2) Pytań o siłę ataku
Podczas sezonu 2014/2015 głównym problemem ówczesnego beniaminka była jakość gry z przodu. Mierne 28 bramek strzelonych oznaczało, że nikt więcej w całej lidze nie mógł narzekać na gorszą skuteczność. Taki wynik nabito, mimo 11 goli, które swoim kolegom zapewnił wówczas Danny Ings, co dobrze pokazuje, że brakowało szczególnie pojedynczych trafień od innych członków formacji ofensywnej. Że to niekoniecznie ten najlepszy snajper zawiódł. Skoro dziś skład osobowy nie uległ szczególnym rewolucjom, to nie unikniemy ponownych pytań w tym temacie.
3) Niezawodności u siebie
Nie gra się łatwo na Turf Moor. Nie jest to największy, ani też najładniejszy stadion piłkarski w Anglii, ale na pewno ma swój lokalny klimat, typowy dla klubu z mniejszego miasta znajdującego się na północy. W Championship polegli tu tylko dwa razy, nie przegrywając żadnego starcia z bezpośrednimi kandydatami do walki o awans. Wcześniej porażki notowali tu też gracze Manchesteru City, a ci z United ledwie remisowali. Zobaczymy, jak tym razem wielcy przedstawiciele najbardziej majętnej ligi świata poradzą sobie w wycieczkach na ten kameralny obiekt.
Transfery
Przyszli: Johan Gudmundsson, Nick Pope, John Flanagan
Odeszli: Matt Gilks, Matthew Taylor, Michael Duff, Joey Barton
Zakupy trafiły do północnej Anglii z Charltonu. Pope ma być rezerwowym bramkarzem, alternatywą dla Toma Heatona. Większą rolę ma odgrywać z kolei Islandzki nabytek. Gudmundsson był częścią drużyny, która wyeliminowała Anglię na Euro. Poprzedni sezon miał bardzo dobry z dorobkiem 11 asyst na koncie, i to też ma wnieść na Turf Moor – celne i dobre zagrania do napastników, kreowanie sytuacji. Przybyłego z Liverpoolu Flanagana należy traktować na razie jako zmiennika.

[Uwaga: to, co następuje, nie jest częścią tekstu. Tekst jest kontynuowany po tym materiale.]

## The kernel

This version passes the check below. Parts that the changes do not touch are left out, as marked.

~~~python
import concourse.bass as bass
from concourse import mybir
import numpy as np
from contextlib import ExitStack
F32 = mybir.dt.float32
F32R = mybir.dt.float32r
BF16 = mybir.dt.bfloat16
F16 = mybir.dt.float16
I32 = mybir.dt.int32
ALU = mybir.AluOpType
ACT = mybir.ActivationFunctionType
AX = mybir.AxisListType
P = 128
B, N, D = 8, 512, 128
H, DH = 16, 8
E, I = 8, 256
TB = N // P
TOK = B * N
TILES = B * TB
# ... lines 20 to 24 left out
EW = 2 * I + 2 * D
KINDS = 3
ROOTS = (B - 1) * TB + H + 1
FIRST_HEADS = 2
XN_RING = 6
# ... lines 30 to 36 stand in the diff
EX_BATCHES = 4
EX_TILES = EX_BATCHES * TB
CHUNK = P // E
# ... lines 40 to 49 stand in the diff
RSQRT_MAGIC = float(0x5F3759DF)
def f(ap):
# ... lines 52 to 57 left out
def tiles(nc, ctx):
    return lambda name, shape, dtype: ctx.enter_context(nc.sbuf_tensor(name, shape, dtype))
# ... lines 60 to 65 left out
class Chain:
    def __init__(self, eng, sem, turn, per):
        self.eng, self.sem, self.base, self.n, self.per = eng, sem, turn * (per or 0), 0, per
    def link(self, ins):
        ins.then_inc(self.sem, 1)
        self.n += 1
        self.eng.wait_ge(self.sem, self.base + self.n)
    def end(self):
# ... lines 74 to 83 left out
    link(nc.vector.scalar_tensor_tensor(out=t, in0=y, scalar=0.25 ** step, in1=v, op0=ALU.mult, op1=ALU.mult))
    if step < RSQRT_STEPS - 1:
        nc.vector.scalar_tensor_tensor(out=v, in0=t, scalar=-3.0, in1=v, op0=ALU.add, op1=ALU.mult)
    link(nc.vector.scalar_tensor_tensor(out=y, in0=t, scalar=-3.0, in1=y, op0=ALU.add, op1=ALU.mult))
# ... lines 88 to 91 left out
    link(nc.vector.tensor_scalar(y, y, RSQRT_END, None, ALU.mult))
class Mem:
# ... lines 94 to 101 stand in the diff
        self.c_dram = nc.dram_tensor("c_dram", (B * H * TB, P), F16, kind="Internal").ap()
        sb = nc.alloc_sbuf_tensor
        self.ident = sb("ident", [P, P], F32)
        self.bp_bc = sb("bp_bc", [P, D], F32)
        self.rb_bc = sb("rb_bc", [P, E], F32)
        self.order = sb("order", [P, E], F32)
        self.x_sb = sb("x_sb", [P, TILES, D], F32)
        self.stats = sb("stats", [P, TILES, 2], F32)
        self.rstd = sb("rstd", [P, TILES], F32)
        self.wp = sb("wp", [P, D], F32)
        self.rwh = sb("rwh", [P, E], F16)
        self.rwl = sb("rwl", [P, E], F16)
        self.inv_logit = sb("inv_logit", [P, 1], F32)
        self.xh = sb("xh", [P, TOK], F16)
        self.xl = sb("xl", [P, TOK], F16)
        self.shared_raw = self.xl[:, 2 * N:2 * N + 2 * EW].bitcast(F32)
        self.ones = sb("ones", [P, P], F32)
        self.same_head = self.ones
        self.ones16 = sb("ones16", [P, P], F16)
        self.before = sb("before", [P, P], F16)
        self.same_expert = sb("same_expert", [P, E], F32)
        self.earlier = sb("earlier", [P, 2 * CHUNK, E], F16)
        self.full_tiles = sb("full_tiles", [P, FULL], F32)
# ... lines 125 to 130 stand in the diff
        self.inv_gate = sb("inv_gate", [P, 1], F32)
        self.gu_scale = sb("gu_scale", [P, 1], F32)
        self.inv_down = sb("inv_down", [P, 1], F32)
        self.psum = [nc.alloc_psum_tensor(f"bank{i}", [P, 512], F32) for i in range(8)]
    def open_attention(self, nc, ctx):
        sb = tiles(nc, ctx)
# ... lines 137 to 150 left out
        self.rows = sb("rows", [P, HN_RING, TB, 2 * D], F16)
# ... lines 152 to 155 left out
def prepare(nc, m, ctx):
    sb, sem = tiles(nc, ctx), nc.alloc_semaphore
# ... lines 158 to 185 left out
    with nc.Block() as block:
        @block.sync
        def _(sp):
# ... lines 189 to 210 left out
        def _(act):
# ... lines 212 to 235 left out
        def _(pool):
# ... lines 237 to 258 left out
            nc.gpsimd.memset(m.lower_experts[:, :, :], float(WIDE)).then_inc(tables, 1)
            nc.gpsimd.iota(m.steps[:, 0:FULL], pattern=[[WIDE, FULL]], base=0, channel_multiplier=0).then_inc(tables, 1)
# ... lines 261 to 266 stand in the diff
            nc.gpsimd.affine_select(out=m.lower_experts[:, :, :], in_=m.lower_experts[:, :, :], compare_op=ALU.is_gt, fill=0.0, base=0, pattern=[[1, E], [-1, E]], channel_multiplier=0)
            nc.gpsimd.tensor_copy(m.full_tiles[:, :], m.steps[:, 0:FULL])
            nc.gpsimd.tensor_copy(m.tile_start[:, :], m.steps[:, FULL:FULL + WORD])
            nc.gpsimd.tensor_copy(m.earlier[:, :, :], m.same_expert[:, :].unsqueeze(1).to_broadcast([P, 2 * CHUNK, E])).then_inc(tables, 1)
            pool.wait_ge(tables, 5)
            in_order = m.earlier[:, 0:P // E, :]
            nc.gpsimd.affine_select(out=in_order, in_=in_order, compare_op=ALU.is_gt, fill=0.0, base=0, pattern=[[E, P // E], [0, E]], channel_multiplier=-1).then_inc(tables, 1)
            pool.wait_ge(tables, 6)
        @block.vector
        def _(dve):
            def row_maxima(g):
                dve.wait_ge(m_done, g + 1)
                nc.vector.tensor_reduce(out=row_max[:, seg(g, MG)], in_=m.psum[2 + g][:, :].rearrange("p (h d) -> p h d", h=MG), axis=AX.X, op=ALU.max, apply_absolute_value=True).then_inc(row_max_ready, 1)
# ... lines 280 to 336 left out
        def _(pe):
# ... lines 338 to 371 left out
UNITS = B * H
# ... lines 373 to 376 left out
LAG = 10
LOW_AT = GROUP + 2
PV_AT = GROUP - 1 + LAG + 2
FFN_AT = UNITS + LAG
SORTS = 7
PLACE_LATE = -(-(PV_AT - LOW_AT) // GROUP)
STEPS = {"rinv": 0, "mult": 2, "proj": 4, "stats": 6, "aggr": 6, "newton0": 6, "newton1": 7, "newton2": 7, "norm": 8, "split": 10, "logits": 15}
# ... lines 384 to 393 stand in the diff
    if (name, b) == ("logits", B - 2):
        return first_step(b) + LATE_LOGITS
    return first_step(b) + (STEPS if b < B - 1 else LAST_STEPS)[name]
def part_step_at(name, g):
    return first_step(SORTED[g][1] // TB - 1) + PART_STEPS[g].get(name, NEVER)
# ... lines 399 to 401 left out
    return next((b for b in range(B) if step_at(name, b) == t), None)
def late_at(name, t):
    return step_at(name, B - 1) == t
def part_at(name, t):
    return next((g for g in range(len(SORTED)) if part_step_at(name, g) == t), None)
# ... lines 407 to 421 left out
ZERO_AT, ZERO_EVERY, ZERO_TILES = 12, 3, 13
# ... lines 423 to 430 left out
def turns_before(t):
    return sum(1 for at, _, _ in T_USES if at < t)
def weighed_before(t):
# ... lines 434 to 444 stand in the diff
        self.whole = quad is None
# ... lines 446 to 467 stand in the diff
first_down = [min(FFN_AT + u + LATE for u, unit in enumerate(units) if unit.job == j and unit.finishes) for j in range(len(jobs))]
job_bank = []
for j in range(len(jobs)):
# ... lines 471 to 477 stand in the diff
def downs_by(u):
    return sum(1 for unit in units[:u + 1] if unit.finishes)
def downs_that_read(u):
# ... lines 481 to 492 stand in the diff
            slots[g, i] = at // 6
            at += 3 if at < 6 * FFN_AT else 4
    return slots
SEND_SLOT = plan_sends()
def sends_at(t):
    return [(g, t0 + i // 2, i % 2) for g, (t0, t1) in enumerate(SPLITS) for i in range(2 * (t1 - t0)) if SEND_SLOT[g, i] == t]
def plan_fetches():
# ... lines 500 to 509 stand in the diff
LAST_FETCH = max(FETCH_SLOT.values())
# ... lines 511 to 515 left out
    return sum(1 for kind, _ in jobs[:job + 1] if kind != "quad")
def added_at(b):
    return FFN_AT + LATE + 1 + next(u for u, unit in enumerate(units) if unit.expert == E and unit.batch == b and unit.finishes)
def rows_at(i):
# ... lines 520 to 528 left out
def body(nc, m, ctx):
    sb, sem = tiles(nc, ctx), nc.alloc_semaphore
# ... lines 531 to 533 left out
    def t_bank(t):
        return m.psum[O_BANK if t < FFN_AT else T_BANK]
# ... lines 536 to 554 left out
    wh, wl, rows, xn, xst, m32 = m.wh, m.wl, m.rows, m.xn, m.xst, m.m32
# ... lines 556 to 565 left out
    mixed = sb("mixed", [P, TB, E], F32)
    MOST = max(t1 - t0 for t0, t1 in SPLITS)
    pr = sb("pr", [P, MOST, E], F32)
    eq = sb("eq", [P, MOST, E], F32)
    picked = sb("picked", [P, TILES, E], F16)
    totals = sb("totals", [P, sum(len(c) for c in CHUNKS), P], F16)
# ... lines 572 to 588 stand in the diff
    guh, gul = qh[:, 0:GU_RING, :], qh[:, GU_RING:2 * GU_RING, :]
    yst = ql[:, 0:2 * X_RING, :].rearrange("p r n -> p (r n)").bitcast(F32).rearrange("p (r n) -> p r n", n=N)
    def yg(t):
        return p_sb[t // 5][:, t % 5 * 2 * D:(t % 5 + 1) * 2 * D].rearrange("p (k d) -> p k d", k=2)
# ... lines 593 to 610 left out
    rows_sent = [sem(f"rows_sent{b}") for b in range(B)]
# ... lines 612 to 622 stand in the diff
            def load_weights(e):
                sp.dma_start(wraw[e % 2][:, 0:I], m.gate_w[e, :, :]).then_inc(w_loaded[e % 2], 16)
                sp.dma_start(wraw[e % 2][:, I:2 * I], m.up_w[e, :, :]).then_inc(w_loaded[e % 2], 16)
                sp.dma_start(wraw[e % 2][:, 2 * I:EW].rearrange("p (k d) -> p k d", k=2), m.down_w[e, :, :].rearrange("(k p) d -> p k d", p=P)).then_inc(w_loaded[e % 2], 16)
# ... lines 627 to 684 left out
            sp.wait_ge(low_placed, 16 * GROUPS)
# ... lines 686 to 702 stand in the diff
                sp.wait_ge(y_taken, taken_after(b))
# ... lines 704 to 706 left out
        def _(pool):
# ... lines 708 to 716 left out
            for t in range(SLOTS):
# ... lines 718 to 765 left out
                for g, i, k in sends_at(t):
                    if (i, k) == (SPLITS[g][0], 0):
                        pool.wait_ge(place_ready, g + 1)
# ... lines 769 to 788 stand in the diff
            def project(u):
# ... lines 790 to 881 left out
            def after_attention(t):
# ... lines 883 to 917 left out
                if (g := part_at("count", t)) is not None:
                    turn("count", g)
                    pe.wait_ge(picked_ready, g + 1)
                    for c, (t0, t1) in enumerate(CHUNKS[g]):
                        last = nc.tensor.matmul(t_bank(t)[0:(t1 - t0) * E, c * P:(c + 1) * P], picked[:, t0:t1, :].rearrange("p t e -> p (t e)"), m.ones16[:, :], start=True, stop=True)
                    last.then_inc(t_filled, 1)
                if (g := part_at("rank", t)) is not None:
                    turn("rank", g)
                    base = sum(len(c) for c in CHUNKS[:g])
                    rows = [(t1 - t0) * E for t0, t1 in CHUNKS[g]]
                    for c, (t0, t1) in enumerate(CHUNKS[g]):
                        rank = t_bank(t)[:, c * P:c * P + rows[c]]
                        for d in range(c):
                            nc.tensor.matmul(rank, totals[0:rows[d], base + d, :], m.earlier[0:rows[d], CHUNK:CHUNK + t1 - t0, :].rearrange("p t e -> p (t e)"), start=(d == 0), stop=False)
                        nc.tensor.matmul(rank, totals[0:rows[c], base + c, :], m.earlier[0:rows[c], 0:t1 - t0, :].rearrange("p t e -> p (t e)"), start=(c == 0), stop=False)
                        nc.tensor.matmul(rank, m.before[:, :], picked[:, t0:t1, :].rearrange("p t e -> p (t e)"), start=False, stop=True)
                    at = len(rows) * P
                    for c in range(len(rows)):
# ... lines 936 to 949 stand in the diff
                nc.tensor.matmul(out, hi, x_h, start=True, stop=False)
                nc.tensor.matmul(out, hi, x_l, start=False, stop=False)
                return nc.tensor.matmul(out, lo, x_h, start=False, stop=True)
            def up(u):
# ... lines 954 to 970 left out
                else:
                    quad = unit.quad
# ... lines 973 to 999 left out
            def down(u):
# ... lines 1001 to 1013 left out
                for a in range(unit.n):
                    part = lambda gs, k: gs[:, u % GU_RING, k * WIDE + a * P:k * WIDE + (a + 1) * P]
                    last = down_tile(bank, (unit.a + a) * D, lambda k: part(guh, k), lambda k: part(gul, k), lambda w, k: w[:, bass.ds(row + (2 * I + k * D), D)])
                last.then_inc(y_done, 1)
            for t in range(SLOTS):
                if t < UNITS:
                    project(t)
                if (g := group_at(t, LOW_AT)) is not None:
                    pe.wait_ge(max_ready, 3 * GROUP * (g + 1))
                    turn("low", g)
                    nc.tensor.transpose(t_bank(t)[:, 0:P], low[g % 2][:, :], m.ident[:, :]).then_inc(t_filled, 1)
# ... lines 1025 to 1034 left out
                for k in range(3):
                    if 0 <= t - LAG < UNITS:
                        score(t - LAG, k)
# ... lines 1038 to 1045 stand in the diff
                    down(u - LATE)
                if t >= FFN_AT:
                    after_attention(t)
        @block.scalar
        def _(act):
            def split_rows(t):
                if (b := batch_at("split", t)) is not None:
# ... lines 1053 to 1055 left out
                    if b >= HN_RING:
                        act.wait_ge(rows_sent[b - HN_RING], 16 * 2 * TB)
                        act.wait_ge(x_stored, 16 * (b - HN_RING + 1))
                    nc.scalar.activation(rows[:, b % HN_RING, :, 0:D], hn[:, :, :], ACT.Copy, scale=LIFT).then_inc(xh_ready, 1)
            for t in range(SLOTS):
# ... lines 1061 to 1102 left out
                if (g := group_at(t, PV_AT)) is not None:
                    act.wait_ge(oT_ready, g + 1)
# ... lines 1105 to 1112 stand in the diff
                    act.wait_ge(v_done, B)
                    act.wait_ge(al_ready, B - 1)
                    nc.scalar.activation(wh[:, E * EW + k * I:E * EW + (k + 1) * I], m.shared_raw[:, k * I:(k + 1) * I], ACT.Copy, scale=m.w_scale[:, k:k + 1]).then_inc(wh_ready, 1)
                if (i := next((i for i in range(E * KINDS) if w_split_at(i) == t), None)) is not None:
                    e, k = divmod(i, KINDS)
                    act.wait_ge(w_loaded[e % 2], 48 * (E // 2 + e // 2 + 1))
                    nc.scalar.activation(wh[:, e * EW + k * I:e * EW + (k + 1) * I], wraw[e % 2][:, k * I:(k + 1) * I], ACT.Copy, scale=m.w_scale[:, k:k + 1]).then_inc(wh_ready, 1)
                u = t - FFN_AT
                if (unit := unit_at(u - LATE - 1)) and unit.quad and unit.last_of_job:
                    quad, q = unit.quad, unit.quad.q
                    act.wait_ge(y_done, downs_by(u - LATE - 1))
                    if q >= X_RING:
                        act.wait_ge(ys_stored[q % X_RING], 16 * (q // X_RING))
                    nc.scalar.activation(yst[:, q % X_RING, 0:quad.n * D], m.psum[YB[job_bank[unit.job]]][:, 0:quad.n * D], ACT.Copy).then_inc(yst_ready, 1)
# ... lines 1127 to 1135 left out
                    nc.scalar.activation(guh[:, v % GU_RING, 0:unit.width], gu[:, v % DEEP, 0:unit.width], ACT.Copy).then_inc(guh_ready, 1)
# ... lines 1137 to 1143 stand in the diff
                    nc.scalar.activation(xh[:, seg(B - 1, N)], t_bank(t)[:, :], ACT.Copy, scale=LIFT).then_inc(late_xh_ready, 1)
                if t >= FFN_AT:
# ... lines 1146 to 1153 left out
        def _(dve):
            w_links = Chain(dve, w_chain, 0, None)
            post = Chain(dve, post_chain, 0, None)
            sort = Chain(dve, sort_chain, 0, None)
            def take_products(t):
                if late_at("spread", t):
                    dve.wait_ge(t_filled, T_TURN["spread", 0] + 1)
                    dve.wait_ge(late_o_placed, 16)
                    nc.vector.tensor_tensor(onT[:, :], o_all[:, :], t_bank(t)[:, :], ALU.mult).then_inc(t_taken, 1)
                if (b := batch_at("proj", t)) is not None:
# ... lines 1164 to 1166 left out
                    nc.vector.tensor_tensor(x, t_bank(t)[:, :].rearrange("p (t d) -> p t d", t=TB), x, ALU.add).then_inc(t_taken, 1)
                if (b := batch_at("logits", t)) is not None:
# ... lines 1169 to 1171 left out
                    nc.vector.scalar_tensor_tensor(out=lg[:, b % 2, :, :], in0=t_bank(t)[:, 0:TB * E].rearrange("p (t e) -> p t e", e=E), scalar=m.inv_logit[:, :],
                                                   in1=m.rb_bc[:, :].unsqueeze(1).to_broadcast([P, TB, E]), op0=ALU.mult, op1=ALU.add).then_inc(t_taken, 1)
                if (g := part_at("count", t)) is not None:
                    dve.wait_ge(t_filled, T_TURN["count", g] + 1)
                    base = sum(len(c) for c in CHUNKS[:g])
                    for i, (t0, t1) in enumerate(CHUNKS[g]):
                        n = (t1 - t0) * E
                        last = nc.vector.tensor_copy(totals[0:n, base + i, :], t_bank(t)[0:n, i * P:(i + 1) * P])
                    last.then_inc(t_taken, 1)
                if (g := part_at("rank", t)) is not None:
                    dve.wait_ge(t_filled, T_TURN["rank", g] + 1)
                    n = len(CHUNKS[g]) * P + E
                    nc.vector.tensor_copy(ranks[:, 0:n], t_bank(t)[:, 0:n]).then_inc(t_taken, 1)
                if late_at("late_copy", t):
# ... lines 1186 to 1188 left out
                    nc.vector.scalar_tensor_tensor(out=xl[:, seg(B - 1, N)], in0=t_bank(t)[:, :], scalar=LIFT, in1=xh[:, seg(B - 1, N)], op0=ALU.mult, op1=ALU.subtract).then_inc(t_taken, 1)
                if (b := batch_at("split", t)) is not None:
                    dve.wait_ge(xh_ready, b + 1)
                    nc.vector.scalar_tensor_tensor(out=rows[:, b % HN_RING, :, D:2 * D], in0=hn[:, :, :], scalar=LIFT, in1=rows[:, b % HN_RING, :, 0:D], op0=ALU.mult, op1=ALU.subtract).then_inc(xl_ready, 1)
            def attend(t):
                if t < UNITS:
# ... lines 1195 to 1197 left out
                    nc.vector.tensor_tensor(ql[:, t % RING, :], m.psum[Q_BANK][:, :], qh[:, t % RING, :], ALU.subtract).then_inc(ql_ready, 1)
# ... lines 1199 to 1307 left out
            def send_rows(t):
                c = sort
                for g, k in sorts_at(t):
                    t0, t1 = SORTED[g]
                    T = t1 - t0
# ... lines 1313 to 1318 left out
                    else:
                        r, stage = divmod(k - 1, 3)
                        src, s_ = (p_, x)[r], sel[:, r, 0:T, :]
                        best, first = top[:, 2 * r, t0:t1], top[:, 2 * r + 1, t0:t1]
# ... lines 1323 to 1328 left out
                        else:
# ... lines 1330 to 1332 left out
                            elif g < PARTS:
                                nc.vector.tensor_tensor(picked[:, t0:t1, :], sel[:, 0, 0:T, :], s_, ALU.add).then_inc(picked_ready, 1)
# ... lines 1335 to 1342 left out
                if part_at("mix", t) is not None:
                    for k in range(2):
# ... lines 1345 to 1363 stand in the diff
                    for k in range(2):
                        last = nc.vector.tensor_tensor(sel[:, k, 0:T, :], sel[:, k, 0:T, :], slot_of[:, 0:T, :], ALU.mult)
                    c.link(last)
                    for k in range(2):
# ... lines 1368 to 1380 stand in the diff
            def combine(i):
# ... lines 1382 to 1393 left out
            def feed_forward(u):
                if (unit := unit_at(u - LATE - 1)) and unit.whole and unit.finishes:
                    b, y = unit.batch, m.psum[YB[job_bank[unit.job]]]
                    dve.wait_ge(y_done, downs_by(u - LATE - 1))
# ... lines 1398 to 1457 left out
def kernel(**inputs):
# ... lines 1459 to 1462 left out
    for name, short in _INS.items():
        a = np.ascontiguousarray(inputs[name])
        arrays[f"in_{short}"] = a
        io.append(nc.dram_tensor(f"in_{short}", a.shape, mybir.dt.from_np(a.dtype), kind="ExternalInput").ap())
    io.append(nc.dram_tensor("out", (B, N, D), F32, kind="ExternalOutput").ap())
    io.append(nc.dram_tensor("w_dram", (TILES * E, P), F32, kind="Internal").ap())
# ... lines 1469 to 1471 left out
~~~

Bardzo słabo wygląda sytuacja po stronie ubytków, bo z szatni zniknęło wielu bardzo doświadczonych piłkarzy. Joey Barton już po roku przygody z Burnley zdecydował się przeprowadzić do Glasgow, podobnie jak Gilks. Duff kończy karierę, zaś Taylor będzie jeszcze grał, ale w niższych ligach. Czy uda się zastąpić tak wielu liderów? Oto jest pytanie. „The Clarets” nie narzekają na nadmiar pieniędzy, nie są typem klubu, który zacznie w szalony sposób wydawać pieniądze na prawo i lewo, ale widać, że na rynku transferowym poczyna sobie bardzo nieśmiało.
Próbowano pozyskać pomocnika Derby County, Jeffa Hendricka, ale oferta złożona za reprezentanta Irlandii miała być tak niska, że „Baranki” ją po prostu wyśmiały. O utrzymanie mają grać głównie te same nazwiska, które zapewniły awans, choć sam Dyche niedawno mówił, że potrzeba świeżej krwi.
Jak grają?
Do wygrywania używają klasycznie brytyjskiego 1-4-4-2. Dyche nie stroni od długich piłek zagrywanych w kierunku napastników, stąd też obecność w składzie dobrze grającego głową Sama Vokes’a, reprezentanta Walii. Sporo akcji rozgrywanych jest przez boczne sektory. Ważne jest podłączanie się bocznych obrońców, często dośrodkowujących w pole karne rywala. Wydaje się też, że po stracie Bartona brakuje nieco jakości w środku pola. Szczególnie, jeśli chodzi o grę do przodu, o kreowanie sytuacji strzeleckich.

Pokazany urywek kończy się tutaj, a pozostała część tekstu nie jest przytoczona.